WHAT IS NEEDED: Among the entries below, one line contains "and null key/value" and another contains "- Collective: unchanged in form.". Transcribe those two lines and every line between them, exactly.

PROVIDED INFORMATION:
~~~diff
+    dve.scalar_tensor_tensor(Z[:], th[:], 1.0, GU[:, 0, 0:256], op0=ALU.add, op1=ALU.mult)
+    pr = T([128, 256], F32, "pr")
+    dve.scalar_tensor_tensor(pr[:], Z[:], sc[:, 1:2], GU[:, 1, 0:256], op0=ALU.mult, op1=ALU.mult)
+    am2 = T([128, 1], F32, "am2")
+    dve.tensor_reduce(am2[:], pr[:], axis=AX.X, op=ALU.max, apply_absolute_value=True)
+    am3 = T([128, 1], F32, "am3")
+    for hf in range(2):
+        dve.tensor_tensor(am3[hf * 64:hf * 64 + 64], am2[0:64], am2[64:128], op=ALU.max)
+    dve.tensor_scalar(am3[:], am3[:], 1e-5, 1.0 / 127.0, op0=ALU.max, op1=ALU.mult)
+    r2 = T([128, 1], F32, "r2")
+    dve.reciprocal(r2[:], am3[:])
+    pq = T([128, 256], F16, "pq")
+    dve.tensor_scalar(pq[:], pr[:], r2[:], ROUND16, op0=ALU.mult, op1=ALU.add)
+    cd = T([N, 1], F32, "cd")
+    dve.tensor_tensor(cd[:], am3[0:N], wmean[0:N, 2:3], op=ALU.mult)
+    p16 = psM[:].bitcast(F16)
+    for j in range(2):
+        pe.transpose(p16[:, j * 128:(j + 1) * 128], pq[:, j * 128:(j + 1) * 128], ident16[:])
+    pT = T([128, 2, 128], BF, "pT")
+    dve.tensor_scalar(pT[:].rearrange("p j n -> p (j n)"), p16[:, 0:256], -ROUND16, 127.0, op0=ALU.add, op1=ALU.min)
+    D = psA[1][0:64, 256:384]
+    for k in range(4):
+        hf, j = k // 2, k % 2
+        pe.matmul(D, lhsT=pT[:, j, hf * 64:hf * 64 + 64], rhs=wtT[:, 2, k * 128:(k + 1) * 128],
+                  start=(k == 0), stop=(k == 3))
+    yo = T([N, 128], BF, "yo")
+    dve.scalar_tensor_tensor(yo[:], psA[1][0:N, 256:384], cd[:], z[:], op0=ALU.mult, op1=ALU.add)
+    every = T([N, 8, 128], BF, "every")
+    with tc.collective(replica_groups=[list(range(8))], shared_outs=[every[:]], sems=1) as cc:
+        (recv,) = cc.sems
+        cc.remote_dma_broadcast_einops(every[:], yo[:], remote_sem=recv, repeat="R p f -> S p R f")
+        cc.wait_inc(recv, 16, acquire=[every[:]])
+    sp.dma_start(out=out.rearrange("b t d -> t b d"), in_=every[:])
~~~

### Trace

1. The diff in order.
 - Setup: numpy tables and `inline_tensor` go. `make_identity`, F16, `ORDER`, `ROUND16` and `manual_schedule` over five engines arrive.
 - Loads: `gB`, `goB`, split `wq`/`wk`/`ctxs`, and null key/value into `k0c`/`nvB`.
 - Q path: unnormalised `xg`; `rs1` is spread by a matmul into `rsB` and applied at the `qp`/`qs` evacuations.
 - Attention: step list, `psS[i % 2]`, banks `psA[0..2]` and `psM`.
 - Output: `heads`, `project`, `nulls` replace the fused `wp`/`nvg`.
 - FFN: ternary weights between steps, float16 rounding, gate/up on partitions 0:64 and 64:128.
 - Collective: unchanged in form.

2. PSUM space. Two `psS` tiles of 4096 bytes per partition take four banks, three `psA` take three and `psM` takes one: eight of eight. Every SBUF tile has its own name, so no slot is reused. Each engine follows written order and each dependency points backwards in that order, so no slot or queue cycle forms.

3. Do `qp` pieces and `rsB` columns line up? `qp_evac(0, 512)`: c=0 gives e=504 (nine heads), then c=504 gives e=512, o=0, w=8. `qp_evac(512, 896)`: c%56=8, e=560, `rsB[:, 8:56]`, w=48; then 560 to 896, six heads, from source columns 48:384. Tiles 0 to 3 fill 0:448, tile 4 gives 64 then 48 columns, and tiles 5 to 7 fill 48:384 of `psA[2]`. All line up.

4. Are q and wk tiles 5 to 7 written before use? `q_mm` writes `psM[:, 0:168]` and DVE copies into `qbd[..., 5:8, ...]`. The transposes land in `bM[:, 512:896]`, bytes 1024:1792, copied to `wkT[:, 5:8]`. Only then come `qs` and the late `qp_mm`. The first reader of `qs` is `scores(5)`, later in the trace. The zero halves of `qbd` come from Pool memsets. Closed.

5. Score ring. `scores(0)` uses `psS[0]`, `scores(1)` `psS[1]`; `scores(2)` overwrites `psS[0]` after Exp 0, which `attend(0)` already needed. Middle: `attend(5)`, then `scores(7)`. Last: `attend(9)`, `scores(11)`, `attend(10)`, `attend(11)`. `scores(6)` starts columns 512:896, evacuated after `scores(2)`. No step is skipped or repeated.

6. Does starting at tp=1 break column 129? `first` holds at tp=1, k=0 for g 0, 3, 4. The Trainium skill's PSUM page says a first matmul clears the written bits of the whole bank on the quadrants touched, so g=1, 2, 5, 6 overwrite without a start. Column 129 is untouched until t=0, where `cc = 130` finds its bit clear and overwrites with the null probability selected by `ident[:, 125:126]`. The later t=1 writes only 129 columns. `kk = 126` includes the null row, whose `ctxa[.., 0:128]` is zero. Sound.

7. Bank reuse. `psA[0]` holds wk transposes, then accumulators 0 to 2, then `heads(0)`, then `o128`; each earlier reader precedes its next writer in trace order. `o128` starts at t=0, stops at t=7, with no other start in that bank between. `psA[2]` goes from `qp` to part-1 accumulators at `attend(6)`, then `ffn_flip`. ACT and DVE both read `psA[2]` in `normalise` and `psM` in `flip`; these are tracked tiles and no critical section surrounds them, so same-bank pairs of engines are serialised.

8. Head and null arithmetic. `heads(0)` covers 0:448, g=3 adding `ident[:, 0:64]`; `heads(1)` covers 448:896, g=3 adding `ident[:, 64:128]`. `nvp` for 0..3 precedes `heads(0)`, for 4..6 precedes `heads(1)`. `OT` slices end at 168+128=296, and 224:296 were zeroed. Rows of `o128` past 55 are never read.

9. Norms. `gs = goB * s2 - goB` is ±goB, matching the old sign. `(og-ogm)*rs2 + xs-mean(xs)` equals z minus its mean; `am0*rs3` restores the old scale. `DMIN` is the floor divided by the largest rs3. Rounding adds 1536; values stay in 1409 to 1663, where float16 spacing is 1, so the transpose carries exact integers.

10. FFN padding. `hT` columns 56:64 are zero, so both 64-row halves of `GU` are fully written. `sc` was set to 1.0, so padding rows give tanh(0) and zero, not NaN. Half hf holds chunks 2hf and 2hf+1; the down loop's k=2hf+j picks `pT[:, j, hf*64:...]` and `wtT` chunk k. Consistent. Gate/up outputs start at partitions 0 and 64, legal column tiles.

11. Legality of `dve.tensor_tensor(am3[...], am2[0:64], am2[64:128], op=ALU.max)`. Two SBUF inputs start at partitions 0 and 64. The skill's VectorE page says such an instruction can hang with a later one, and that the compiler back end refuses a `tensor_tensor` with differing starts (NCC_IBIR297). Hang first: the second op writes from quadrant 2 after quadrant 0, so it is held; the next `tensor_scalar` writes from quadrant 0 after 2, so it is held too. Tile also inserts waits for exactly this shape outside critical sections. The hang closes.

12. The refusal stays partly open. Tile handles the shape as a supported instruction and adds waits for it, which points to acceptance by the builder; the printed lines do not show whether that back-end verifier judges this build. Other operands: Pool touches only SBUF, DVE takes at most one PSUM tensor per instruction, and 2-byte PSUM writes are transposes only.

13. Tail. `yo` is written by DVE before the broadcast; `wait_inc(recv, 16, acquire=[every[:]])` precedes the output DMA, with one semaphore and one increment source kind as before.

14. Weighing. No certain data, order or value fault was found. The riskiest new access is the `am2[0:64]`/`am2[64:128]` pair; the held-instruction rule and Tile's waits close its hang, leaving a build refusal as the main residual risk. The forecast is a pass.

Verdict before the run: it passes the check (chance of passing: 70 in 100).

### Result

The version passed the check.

RESULT OF THIS TASK:
 - Loads: `gB`, `goB`, split `wq`/`wk`/`ctxs`, and null key/value into `k0c`/`nvB`.
 - Q path: unnormalised `xg`; `rs1` is spread by a matmul into `rsB` and applied at the `qp`/`qs` evacuations.
 - Attention: step list, `psS[i % 2]`, banks `psA[0..2]` and `psM`.
 - Output: `heads`, `project`, `nulls` replace the fused `wp`/`nvg`.
 - FFN: ternary weights between steps, float16 rounding, gate/up on partitions 0:64 and 64:128.
 - Collective: unchanged in form.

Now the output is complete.